Но вдруг странная мысль родилась во мне, внезапно и вся сразу. Казалось, что она и не моя вовсе. «Ты и монах вы оба сейчас под землей. Там, где первые христиане познавали веру, рискуя жизнью. Это все остальные сейчас в метро, а мы с батюшкой в катакомбах. У истоков, где нет икон, свечей за деньги и церковного дресс-кода. Вот потому ты сейчас исповеди так хочешь, анев храме. Здесь для исповеди самое место».
Стоило мне осознать это, как я слегка покачнулся, будто сбросив с себя остатки сомнений, и широко шагнул ему навстречу. Он чуть заметно улыбнулся, почти одними глазами, как будто был рад этому шагу.
— Добрый день, батюшка, — сказал я, толком не узнав собственного голоса.
— Здравствуй. Решился? — участливо спросил он, широко улыбнувшись. Эта улыбка была очень нужна мне тогда, чтобы разогнать последние сомнения, которые еще жили внутри санитара. Сразу стало значительно легче. «Катакомбы. Только я, он и общая вера. И никакого культа», — мысленно повторил про себя.
— Да, решился. С трудом, честно скажу.
— А без труда ничего стоящего в жизни нашей земной и не происходит. Господь был труженик. С чем пришел?
— Как бы это сказать. — замялся я.
— Да как есть, так и говори. Яж не милиционер, — серьезно произнес монах.
— Конфликт у меня.
— И с кем, интересно?
— С собой, батюшка. И конфликт такой. по вашей части.
— Слушаю тебя, слушаю, — с готовностью отозвался он.
— Писатель я, вот какое дело. Издаюсь даже. И в морге санитаром вот работаю, — начал я и снова замолчал, обдумывая будущие слова.
— Отлично, что ж дурного в этом? Отчего конфликт-то твой?
— У меня в основе каждой книги — христианская идея. Получается, писательство — это мой крест.

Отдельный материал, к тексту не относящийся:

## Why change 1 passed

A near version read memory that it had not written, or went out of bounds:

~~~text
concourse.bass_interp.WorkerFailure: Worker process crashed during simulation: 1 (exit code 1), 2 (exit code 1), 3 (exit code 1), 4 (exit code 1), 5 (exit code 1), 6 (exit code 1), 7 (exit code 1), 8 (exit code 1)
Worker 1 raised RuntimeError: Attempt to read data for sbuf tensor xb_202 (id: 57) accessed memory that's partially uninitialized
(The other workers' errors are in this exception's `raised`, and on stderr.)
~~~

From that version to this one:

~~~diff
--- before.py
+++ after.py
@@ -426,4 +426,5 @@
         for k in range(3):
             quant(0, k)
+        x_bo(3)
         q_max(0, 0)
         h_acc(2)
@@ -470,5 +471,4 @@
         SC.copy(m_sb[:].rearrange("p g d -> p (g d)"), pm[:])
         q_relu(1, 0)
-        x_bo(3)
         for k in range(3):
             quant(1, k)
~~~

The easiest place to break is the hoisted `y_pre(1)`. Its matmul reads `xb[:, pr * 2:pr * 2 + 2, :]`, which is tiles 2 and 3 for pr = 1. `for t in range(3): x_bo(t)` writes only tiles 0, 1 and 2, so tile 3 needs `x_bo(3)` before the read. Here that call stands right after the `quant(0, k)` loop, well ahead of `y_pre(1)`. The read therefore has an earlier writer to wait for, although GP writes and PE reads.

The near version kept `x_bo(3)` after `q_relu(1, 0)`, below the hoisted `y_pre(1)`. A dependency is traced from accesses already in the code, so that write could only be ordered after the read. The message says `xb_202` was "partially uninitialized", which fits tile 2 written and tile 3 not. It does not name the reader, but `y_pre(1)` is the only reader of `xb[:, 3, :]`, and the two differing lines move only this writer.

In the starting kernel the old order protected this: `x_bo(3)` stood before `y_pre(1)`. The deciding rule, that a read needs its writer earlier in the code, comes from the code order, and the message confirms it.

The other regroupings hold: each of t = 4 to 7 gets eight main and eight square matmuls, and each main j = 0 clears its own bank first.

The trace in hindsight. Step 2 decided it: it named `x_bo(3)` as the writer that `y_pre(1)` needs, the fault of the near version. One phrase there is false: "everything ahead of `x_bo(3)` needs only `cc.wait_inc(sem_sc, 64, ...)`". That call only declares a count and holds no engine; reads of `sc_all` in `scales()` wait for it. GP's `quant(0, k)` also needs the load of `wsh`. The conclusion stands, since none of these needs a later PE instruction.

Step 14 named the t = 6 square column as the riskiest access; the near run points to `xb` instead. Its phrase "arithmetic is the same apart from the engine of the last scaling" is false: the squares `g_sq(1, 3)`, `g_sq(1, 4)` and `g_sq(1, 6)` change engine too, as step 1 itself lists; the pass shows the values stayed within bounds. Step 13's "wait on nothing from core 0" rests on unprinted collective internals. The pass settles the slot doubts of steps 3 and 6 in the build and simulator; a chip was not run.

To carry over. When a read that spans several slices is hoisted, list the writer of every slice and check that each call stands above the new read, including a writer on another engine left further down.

Ну, или мое предназначение, настоящее предназначение.
— Так ты счастливый человек, если это понимаешь, — с чуть заметным облегчением сказал монах. — Многие всю жизнь к такому пониманию идут, место свое ищут — и никак. Или найдут, а уже поздно, жизнь на исходе.
— Но есть тут один момент. По-хорошему, я себя посвятить этому делу должен целиком, если это Божий замысел такой. Ну, раз я христианин. Устроиться куда-нибудь сторожем, чтоб с голоду не сдохнуть, и писать. А я вкалываю изо дня в день, чтоб заработать. Ведь у меня семья. Жена, мама пенсионерка. Долг у меня перед ними. Не могу я их бросить, ведь не по-христиански. Вот такой выбор. И он для меня, батюшка, очень тяжел.
— Ясно. Я тебе скажу. как человек грешный, ведь и сам терзаюсь. Так вот, перед тобой испытание Господне. Большое, может, самое важное в твоей жизни. И остается тебе только посочувствовать да порадоваться за тебя.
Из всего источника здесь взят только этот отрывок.